A couple of fish tales from here and there: At The Lambs Club and Seafood Gourmet

My $29 three-course Restaurant Week lunch at The Lambs Club in Manhattan on Thursday included one of the best fish dishes I've ever had, Icelandic Cod Loin with Roasted Vegetables and Miso Sauce, above. My starter was a Tuscan Kale Salad with Radicchio, Crispy Parmesan and Caesar Dressing, below.




During the semi-annual NYC Restaurant Week promotion, menus are awash with that old standby, farmed Atlantic salmon.

Cheap, artificially colored and usually raised on harmful antibiotics, farmed salmon doesn't have the eye appeal or robust taste of its wild cousins.

But Manhattan restaurants taking part in the promotion charge only $29 for a three-course lunch, plus tax, tip and beverages -- often less than the price of an a la carte entree -- so they turn to farmed salmon to cut their losses.
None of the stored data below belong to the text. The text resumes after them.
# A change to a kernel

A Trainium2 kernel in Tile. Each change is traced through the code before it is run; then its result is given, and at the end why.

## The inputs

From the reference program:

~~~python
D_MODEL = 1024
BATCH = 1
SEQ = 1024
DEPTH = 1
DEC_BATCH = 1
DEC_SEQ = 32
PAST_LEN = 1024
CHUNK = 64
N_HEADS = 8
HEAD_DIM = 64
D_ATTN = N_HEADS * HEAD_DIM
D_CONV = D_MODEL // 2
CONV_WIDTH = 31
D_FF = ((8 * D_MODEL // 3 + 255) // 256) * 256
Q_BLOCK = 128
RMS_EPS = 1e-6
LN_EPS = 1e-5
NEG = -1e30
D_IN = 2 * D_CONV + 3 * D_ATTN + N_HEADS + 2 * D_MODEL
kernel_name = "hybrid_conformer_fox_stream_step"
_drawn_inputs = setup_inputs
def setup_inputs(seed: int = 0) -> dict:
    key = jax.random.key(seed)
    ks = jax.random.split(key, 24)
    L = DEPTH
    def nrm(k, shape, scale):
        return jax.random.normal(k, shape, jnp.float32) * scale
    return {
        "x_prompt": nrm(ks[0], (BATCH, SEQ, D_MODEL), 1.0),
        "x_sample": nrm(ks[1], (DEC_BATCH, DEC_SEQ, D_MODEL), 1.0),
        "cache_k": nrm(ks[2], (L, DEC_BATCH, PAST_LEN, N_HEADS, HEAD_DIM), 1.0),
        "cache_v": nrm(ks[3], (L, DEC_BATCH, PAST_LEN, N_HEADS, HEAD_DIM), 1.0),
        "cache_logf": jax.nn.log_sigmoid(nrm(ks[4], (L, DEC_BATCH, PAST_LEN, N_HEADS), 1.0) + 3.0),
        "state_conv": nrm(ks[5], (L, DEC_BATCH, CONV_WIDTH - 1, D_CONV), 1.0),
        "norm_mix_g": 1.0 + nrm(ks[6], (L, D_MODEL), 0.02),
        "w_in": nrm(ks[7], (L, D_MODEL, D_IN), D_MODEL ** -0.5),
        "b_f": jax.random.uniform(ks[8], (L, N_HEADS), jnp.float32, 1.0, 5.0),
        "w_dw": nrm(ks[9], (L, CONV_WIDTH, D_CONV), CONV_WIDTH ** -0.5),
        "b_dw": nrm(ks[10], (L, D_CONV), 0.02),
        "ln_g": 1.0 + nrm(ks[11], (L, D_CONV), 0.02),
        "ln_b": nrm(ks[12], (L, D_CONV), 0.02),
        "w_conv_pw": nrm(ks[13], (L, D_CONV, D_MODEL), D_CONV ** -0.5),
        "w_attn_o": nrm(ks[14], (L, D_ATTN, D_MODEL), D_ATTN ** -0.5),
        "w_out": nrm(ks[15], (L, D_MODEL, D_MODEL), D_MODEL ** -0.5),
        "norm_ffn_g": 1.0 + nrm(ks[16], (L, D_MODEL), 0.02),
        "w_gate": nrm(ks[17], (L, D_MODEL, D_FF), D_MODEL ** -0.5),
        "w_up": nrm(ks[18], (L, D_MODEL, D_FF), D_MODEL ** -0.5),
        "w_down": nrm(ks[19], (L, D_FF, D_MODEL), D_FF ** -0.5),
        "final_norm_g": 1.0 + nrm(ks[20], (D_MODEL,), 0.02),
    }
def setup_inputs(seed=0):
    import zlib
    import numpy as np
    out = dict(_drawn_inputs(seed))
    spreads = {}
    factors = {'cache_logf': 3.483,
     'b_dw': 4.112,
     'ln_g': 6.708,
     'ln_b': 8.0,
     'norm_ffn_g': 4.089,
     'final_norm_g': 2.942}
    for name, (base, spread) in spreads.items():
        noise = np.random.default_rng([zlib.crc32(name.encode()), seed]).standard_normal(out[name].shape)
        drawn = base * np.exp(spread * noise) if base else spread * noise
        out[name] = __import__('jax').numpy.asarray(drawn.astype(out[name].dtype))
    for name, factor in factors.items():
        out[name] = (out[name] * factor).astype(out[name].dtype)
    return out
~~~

Barbetta, Charlie Palmer at The Knick, Toloache, Becco and Victor's Cafe, to name a handful, offered entrees of farmed salmon to non-meat eaters like me. 

So this week and last, I searched the NYC Restaurant Week site for other restaurants in or near the Theater District that served wild-caught fish, and had a delicious lunch at two, Esca and The Lambs Club.

The Lambs Club Icelandic Cod Loin entree I loved was listed on the a la carte menu for $35. My $29 three-course lunch cost a total of $37.37 with tax and a 20% tip.

Once I ate the frisee salad on the plate with my main course at The Lambs Club, I found the Icelandic Cod Loin had been placed over a stack of crisp-tender roasted vegetables. The perfect entree: Heart-healthy fish, vegetables and salad.
My dessert was a trio of Sorbets
A small loaf of spongy bread, perfect for soaking up the extra-virgin olive oil I asked for instead of butter.
The Lambs Club restaurant is in The Chatwal, a hotel at 132 W. 44th St. in Manhattan, where the Art Deco-inspired lobby is a feast for the eyes, above and below.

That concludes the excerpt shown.